B. Resentencing and Credit Calculation
Defendant contends that since the court modified his judgment, it was required to recalculate his presentence custody award. Thus, upon remand, the court must calculate and award defendant custody credits for the actual number of days defendant spent incarcerated prior to the court’s modification of judgment. The People concede the issue. The People also maintain the court must impose sentence on the counts which it reduced to misdemeanors. We agree with both parties.
A trial court, which modifies a defendant’s sentence is obliged, in its new abstract of judgment, to credit the defendant with all the actual days he spent in custody, whether in jail or prison, up to that time. (See People v. Buckhalter (2001) 26 Cal.4th 20, 23, 37.) “Where a defendant has served any portion of his sentence under a commitment based upon a judgment which judgment is subsequently . . . modified during the term of imprisonment, such time shall be credited upon any subsequent sentence he may receive upon a new commitment for the same criminal act or acts.” (§ 2900.1.) If a court finds a defendant eligible for resentencing pursuant to section 1170.18, it shall recall defendant’s felony sentence and resentence the defendant. (§ 1170.18, subd. (b).)
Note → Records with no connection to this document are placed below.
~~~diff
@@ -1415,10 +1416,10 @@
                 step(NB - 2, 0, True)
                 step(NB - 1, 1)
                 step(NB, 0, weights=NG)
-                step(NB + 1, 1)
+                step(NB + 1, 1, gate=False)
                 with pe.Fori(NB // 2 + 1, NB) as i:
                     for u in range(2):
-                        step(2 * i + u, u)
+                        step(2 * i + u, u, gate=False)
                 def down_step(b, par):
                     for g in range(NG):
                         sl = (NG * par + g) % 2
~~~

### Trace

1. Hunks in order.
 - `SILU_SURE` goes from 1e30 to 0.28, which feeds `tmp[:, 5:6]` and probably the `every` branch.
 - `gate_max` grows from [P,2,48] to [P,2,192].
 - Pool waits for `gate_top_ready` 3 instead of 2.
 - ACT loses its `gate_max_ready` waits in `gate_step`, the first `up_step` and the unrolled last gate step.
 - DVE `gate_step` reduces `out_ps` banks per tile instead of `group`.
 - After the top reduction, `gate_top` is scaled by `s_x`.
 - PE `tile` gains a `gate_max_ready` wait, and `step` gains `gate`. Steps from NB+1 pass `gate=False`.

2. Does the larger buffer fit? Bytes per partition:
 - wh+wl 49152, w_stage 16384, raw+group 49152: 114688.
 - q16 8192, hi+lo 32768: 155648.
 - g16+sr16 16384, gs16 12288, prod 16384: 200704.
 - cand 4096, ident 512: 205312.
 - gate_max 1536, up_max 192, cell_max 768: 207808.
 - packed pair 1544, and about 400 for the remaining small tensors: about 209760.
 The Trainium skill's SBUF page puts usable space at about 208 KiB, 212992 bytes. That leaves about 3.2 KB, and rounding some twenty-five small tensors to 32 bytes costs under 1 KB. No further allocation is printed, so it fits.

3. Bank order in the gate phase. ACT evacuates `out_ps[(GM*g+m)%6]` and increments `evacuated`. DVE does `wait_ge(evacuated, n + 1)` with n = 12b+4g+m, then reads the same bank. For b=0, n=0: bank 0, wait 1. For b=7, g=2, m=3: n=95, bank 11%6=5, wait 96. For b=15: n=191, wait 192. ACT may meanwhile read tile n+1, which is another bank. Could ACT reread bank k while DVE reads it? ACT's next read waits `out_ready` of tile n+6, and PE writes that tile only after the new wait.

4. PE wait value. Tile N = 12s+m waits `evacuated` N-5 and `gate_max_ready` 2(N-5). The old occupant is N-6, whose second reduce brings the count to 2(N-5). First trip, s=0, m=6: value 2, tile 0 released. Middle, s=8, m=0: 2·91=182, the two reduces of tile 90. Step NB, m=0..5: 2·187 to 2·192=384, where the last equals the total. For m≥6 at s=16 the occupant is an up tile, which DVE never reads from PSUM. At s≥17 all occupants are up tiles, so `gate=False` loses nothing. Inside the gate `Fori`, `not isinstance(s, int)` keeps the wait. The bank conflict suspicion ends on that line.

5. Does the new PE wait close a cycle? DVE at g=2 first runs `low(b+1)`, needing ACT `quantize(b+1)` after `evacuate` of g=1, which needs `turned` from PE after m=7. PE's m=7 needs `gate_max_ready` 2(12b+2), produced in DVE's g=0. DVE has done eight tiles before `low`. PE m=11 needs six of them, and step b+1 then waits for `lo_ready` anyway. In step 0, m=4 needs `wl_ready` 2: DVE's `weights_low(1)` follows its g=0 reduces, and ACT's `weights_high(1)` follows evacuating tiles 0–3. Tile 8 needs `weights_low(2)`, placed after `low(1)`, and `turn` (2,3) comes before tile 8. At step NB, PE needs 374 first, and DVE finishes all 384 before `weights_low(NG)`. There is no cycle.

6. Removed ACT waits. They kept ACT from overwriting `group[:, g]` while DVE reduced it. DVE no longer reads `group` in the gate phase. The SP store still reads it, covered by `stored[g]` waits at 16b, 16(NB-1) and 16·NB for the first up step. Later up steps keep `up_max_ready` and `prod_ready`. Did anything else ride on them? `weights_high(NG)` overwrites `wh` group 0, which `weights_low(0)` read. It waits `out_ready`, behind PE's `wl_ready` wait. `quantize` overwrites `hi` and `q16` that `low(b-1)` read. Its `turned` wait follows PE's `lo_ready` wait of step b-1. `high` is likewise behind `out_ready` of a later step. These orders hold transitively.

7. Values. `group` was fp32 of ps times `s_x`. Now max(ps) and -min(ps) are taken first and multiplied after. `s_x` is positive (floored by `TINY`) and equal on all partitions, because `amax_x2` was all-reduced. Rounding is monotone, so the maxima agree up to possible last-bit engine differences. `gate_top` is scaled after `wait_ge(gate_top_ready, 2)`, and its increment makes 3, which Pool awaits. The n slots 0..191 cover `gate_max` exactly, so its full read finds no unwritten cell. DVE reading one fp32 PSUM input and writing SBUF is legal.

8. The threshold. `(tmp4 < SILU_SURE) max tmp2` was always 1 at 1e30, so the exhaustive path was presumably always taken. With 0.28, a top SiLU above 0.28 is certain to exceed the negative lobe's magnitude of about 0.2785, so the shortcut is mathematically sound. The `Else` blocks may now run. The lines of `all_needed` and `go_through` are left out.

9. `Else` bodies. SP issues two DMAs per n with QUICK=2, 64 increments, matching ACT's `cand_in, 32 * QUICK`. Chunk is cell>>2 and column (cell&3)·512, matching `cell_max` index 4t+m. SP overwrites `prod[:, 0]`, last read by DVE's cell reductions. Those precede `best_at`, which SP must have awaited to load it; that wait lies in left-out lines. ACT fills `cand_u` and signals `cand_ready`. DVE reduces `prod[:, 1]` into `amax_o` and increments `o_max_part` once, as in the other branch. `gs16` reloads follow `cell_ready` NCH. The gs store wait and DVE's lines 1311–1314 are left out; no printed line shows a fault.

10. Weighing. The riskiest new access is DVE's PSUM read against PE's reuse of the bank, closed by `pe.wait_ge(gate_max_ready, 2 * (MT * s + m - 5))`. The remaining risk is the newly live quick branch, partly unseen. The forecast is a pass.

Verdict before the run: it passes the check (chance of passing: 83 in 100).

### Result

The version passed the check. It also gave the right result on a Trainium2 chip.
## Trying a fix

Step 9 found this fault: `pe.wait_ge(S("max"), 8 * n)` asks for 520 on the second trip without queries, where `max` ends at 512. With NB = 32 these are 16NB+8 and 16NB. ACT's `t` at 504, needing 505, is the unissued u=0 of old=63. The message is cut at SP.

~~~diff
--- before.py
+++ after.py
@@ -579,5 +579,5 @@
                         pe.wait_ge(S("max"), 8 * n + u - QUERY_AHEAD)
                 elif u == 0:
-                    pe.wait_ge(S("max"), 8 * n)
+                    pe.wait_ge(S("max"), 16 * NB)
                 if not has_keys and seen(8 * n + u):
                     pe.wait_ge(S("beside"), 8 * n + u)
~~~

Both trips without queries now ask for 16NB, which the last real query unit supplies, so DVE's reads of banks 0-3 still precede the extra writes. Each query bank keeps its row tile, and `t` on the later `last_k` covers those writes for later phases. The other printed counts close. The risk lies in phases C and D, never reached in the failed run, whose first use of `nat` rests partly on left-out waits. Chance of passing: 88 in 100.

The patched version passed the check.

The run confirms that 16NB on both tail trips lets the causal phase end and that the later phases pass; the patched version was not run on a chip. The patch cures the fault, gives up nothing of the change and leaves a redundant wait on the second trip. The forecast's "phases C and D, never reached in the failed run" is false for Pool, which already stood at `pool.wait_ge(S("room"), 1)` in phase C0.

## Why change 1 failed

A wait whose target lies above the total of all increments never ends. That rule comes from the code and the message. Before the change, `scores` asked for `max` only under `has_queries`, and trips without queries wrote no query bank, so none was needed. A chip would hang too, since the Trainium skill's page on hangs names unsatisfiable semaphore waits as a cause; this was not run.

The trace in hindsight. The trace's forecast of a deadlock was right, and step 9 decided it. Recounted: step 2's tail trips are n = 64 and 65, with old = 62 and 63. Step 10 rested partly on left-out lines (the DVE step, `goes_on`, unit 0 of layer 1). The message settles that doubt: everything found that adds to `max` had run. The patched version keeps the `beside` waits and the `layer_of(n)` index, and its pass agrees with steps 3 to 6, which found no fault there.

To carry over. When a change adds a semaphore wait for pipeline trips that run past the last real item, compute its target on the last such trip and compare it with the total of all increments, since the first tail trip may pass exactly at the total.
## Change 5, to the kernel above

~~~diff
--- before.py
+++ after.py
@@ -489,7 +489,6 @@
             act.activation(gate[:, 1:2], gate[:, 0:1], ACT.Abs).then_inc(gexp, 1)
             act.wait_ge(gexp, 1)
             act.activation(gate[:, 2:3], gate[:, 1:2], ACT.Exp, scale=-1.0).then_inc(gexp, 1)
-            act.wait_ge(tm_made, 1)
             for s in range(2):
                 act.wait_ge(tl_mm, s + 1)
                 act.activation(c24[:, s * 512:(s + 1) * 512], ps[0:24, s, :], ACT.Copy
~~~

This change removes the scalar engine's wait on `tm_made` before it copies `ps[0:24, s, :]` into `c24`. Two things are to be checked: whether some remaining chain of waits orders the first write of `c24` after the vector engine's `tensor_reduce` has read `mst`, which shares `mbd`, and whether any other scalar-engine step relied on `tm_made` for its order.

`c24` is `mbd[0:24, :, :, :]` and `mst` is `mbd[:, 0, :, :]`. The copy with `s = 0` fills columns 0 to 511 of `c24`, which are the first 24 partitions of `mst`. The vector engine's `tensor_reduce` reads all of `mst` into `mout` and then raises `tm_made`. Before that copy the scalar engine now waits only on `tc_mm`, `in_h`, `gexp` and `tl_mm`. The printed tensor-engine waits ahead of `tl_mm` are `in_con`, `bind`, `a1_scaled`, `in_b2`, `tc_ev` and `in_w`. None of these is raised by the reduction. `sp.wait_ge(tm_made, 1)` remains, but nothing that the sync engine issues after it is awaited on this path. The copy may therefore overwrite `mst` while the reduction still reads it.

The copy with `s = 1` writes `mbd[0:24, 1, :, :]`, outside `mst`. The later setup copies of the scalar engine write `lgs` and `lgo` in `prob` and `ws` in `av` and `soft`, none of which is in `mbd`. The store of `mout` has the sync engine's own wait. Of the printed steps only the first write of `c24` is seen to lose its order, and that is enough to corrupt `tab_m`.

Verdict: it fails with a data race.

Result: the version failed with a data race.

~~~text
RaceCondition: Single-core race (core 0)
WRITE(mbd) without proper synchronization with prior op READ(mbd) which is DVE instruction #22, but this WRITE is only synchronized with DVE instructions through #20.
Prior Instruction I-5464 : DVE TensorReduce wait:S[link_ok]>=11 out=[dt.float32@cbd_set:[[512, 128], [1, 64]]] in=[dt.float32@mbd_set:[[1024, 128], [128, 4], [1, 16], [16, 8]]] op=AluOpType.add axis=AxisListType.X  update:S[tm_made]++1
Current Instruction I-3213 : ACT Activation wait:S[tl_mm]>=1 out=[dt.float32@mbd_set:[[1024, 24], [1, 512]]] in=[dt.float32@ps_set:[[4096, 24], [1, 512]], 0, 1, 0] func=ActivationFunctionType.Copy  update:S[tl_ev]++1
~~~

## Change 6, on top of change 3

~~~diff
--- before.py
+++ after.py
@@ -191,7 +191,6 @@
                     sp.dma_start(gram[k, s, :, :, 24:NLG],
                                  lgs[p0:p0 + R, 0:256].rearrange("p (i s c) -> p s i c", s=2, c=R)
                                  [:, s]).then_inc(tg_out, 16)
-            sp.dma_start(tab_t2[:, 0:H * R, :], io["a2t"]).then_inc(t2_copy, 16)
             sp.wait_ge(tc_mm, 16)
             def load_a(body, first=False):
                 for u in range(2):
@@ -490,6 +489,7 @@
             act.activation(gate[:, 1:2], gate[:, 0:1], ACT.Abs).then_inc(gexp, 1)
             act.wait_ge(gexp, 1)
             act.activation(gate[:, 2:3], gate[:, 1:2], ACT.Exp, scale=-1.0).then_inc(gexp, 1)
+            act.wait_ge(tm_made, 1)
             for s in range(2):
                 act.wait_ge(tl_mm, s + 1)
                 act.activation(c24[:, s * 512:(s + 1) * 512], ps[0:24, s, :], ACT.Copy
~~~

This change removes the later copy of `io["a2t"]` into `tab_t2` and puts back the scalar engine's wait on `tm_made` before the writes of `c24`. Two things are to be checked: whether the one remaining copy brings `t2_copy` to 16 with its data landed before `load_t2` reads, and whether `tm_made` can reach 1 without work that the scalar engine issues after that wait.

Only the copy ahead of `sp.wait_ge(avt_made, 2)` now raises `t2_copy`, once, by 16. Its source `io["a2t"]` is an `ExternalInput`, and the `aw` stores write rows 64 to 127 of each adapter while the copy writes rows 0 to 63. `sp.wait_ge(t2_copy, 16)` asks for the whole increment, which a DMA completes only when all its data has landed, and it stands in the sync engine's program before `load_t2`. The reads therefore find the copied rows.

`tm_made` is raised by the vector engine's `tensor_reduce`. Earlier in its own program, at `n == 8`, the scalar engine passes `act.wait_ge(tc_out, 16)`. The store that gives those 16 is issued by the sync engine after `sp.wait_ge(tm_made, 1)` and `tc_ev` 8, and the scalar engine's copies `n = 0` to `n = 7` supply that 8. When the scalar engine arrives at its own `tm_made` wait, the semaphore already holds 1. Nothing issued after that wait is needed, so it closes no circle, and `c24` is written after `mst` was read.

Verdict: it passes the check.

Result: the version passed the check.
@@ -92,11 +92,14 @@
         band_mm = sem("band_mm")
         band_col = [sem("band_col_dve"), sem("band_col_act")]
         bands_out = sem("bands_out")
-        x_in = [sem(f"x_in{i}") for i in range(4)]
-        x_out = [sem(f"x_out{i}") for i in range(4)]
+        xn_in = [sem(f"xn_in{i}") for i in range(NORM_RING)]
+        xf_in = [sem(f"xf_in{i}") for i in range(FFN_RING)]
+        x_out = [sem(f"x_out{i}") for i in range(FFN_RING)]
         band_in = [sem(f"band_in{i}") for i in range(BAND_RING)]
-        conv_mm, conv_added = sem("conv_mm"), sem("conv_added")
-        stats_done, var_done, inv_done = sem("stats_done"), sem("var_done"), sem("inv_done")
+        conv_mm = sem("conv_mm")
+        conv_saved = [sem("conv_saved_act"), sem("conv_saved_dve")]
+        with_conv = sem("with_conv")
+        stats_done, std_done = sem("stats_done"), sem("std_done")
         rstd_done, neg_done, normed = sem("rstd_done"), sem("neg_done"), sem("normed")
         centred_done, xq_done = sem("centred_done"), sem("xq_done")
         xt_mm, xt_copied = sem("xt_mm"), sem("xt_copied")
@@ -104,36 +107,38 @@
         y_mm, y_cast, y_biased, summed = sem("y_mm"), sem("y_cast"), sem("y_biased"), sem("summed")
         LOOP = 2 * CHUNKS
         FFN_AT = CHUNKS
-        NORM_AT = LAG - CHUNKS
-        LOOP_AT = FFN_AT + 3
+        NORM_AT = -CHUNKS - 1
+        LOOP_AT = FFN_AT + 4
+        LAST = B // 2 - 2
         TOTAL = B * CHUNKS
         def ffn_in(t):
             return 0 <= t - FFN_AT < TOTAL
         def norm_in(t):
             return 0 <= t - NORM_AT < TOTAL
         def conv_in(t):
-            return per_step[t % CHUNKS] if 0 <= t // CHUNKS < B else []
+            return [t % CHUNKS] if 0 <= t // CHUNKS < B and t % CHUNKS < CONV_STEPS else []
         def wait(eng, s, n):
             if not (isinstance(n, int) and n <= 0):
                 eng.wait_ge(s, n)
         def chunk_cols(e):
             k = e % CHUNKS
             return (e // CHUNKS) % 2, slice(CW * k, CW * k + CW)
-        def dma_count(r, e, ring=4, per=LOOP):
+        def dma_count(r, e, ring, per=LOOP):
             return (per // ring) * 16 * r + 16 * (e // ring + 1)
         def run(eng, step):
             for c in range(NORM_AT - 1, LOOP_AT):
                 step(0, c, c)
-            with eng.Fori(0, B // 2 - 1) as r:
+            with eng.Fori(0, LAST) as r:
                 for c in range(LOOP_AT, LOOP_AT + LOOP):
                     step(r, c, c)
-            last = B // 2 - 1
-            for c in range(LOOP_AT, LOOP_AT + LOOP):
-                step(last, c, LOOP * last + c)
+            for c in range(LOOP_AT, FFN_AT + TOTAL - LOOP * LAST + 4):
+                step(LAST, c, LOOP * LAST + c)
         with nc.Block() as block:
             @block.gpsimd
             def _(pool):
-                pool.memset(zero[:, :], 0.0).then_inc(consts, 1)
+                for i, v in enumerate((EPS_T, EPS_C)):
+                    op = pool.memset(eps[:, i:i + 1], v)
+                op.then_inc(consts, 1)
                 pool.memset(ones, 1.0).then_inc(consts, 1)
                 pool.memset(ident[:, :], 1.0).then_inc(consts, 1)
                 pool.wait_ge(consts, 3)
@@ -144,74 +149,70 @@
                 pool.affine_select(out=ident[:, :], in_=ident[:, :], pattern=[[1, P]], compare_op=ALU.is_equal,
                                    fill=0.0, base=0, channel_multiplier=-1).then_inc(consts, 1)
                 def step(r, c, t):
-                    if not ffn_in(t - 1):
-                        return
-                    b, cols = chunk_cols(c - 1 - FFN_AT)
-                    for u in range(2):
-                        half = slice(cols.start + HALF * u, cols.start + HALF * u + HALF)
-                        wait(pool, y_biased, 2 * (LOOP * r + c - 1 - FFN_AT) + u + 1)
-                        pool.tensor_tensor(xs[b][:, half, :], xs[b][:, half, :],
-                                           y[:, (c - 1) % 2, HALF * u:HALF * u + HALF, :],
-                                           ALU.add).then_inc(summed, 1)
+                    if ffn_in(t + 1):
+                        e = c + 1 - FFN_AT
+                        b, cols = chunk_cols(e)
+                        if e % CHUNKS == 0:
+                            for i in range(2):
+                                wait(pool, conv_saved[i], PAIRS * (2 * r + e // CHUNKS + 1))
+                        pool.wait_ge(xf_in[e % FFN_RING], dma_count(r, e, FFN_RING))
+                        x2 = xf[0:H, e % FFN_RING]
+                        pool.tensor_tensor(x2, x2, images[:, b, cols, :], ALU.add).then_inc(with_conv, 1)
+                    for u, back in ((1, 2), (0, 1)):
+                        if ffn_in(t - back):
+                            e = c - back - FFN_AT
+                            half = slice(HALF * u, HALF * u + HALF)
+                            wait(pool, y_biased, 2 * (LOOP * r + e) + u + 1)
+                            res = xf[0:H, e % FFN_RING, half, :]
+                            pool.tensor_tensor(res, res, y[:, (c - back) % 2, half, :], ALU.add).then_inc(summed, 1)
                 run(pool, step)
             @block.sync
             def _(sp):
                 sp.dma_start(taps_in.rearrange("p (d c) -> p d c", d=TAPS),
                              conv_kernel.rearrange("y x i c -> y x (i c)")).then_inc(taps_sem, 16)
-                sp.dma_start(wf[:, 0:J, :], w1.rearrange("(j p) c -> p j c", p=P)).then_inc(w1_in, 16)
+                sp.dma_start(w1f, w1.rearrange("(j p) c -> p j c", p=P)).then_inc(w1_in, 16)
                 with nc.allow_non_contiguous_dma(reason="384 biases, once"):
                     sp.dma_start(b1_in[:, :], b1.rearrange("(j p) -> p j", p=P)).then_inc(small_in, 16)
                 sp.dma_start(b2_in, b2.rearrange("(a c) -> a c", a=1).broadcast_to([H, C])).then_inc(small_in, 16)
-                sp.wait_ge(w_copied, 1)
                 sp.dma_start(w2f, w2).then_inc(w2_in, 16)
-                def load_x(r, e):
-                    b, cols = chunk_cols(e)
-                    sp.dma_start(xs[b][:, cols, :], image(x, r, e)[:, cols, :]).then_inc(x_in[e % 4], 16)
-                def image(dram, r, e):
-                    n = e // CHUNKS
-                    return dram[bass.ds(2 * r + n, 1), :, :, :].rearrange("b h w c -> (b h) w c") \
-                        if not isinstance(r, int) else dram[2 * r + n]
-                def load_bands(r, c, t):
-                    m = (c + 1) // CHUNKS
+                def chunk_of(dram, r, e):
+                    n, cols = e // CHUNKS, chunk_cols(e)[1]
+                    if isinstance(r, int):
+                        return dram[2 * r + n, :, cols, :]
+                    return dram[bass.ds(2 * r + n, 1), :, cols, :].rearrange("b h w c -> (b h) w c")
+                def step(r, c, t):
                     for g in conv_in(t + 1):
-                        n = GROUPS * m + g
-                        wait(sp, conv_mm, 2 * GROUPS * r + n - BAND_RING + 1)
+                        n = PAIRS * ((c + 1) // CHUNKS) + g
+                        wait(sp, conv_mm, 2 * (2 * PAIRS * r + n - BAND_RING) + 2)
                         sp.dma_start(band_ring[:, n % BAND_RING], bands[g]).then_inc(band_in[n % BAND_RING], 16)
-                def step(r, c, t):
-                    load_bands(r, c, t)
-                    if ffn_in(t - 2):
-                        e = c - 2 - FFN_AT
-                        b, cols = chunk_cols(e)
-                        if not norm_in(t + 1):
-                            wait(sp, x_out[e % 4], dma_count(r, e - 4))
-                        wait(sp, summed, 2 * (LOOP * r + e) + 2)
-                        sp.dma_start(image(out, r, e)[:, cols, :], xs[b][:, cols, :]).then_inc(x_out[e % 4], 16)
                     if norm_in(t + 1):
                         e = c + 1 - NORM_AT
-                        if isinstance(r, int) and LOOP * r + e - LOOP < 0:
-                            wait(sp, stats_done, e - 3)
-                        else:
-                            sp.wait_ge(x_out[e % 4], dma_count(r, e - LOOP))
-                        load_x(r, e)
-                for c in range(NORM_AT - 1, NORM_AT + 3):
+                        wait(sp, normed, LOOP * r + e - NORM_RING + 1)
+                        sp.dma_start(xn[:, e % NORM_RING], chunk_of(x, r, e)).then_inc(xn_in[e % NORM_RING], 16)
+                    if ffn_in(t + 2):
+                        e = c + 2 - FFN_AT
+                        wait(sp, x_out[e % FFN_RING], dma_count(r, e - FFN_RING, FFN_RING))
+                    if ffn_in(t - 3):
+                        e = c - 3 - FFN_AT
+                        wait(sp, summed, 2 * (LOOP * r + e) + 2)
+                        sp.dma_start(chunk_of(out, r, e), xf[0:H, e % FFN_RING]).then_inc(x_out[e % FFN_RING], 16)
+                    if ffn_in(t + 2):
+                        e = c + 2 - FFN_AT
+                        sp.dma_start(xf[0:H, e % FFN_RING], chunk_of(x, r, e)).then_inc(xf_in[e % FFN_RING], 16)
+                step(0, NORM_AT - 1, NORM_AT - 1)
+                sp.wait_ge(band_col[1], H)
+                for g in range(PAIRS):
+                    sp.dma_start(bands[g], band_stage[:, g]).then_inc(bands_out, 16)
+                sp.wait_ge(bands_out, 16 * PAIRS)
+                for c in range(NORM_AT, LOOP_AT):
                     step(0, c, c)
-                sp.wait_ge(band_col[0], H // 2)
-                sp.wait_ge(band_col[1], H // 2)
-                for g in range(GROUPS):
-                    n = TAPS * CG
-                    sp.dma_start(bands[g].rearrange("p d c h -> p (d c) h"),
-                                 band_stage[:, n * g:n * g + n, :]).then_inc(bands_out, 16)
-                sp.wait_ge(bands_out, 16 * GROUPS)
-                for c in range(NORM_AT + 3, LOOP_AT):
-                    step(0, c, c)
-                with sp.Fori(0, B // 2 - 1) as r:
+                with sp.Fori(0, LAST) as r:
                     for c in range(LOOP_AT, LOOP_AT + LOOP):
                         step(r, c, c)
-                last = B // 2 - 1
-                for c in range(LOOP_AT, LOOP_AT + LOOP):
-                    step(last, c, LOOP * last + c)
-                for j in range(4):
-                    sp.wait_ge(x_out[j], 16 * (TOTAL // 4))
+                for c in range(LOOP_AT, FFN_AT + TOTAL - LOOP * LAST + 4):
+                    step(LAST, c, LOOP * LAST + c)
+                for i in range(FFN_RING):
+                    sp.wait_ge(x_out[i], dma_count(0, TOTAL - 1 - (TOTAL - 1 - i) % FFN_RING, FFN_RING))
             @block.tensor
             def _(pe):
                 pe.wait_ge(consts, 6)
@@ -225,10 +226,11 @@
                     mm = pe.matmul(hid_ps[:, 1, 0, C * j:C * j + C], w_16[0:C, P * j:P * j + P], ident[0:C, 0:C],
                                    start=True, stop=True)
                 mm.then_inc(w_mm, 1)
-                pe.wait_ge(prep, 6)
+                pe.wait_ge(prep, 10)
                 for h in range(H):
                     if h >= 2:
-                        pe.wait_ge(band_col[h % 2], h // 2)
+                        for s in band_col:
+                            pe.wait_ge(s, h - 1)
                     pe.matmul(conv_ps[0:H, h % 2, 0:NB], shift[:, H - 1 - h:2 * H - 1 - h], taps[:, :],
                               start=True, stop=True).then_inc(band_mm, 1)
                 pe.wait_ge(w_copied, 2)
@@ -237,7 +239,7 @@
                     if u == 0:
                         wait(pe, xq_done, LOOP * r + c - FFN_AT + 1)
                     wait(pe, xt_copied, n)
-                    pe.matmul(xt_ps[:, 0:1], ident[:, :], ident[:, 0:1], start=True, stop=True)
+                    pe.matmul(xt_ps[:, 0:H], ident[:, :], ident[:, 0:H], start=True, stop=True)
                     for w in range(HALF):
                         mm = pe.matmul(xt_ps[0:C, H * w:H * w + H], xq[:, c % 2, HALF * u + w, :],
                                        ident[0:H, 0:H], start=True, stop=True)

Here, the court must award defendant custody credits for all the actual days he has spent incarcerated. Additionally, the court must resentence defendant on all counts which it has reduced from felonies to misdemeanors.
III. DISPOSITION
The judgment is reversed and remanded for reduction and resentencing on counts 1 and 3 in case No. INF057293. On remand the court must award defendant custody credits for all the actual days he has spent incarcerated in both cases. Additionally, the court shall resentence defendant on all counts, in both cases, in which the court reduced defendant’s convictions from felonies to misdemeanors. Furthermore the court shall issue modified abstracts of judgment which reflect these changes and forward copies to the Department of Corrections and Rehabilitation. In all other respects, the judgment is affirmed.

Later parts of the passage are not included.